I hated saying no to either of my brothers, but this year, I had to.
I was fucking mopey and depressed. They’d thank me if they knew how much sadness seemed to hang around me like a thick fog.
“What can I do to make you fly home?” Sebastian queried.
“I am home. Denver has never been home to me.”
“Are you going to be okay?” Sebastian asked in a rough voice.
“Yeah. I will.” The last thing I wanted was for either of them to be worried about me.
I’m fine alone. I’ll get used to it.
I made an excuse and hung up the phone with Sebastian, knowing my holidays were definitely not going to be merry at all.
CHAPTER 36
Kenzie
THE PRESENT…
“Today was amazing,” I told Dane as he handed me a glass of white wine.
It seemed like the appropriate drink since we were sampling the hot tub that Dane had in the master bathroom of the suite. We probably could have hosted a Jacuzzi party since the tub was big enough for a large gathering. But I was glad to have him to myself, especially since we were both naked.
Letting the warm jets soothe my tension seemed so decadent. I was actually doing something to just relax and unwind.
It was something I wasn’t used to, but my body seemed to appreciate it.
Dane slid back into the spa with something that was probably a little stronger than my wine. “You liked the turtles?” he asked.
We’d seen so many varieties of fish that I had them confused, but I’d never forget the wonder of one of those giant turtles flying by in front of my face.
“It shocked me,” I admitted. “But in a good way. It’s the most incredible thing I’ve ever done.”
“You’ve been deprived,” he pointed out.
I shrugged. “It made me very appreciative of the fun things I do here.”
“Are you trying to say I’m jaded,” he teased.
I looked up at him, astonished by his mischievous grin. “Not jaded,” I observed. “But nothing is really new for you since you’ve done it all.”
“Not anymore. I can see everything from your eyes.”

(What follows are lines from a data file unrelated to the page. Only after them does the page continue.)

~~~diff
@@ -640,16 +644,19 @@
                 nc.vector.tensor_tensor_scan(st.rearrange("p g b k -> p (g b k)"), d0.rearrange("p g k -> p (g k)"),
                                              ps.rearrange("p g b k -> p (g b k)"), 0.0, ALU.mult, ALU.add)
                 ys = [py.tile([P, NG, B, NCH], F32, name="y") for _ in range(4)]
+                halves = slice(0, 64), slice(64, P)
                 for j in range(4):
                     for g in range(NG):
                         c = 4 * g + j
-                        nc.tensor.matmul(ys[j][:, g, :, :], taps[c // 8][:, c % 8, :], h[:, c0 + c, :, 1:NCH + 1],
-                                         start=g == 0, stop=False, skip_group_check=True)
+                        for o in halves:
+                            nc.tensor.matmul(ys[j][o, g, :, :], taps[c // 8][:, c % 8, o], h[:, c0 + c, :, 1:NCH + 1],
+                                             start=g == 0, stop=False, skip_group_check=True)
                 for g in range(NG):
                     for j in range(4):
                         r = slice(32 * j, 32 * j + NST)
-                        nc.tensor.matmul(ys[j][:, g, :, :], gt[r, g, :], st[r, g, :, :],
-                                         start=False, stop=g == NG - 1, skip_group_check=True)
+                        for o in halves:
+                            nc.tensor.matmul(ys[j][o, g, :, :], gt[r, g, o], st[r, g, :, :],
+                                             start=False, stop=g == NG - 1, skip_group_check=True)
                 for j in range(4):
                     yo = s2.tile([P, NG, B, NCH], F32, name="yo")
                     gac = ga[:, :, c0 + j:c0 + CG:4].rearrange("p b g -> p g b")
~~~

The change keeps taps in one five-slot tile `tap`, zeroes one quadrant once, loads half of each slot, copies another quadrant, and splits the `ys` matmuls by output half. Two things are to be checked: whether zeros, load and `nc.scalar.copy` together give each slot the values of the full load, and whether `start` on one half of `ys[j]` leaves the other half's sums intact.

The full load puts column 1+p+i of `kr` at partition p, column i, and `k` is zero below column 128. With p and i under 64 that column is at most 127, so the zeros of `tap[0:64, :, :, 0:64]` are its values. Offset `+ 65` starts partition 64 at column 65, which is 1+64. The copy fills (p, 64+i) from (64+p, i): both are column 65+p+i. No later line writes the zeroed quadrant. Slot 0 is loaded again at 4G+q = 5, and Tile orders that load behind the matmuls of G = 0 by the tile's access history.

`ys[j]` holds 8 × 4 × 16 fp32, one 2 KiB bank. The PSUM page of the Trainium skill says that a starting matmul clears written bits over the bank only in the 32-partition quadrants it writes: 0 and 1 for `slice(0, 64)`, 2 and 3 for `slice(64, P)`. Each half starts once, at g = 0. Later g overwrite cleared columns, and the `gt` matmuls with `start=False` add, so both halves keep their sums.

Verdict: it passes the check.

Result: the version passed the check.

“Oh, my God!” I said with surprise. “You actually have the most adorable dimple when you smile like that. I’ve never seen it before.”
He reached up a hand and smoothed it over his face. “I hate it,” he said.
I scooted closer to him and touched a hand to his face. “I love it,” I told him earnestly. “It makes you more approachable.”
“Okay. Then maybe I love it, too,” he answered with a bigger smile.
“You should love it. It’s so cute.”
I was surprised that I’d never seen that adorable dent on his face, but Dane had never smiled quite so broadly before. I wanted to see that mark every day of my life from now on.
“I used to get teased in high school. My buddies said I was pretty.”
I had a hard time imagining Dane as pretty, but his friends probably loved to torment him about the tiny dimple in his lower cheek. “I’m sure they were just jealous. It’s rather breathtaking when you smile.”
“That’s not exactly how I want to take your breath away,” he grumbled.
I put my wine down beside the tub and scooted closer to him. He snaked an arm around my waist and deposited me on his lap.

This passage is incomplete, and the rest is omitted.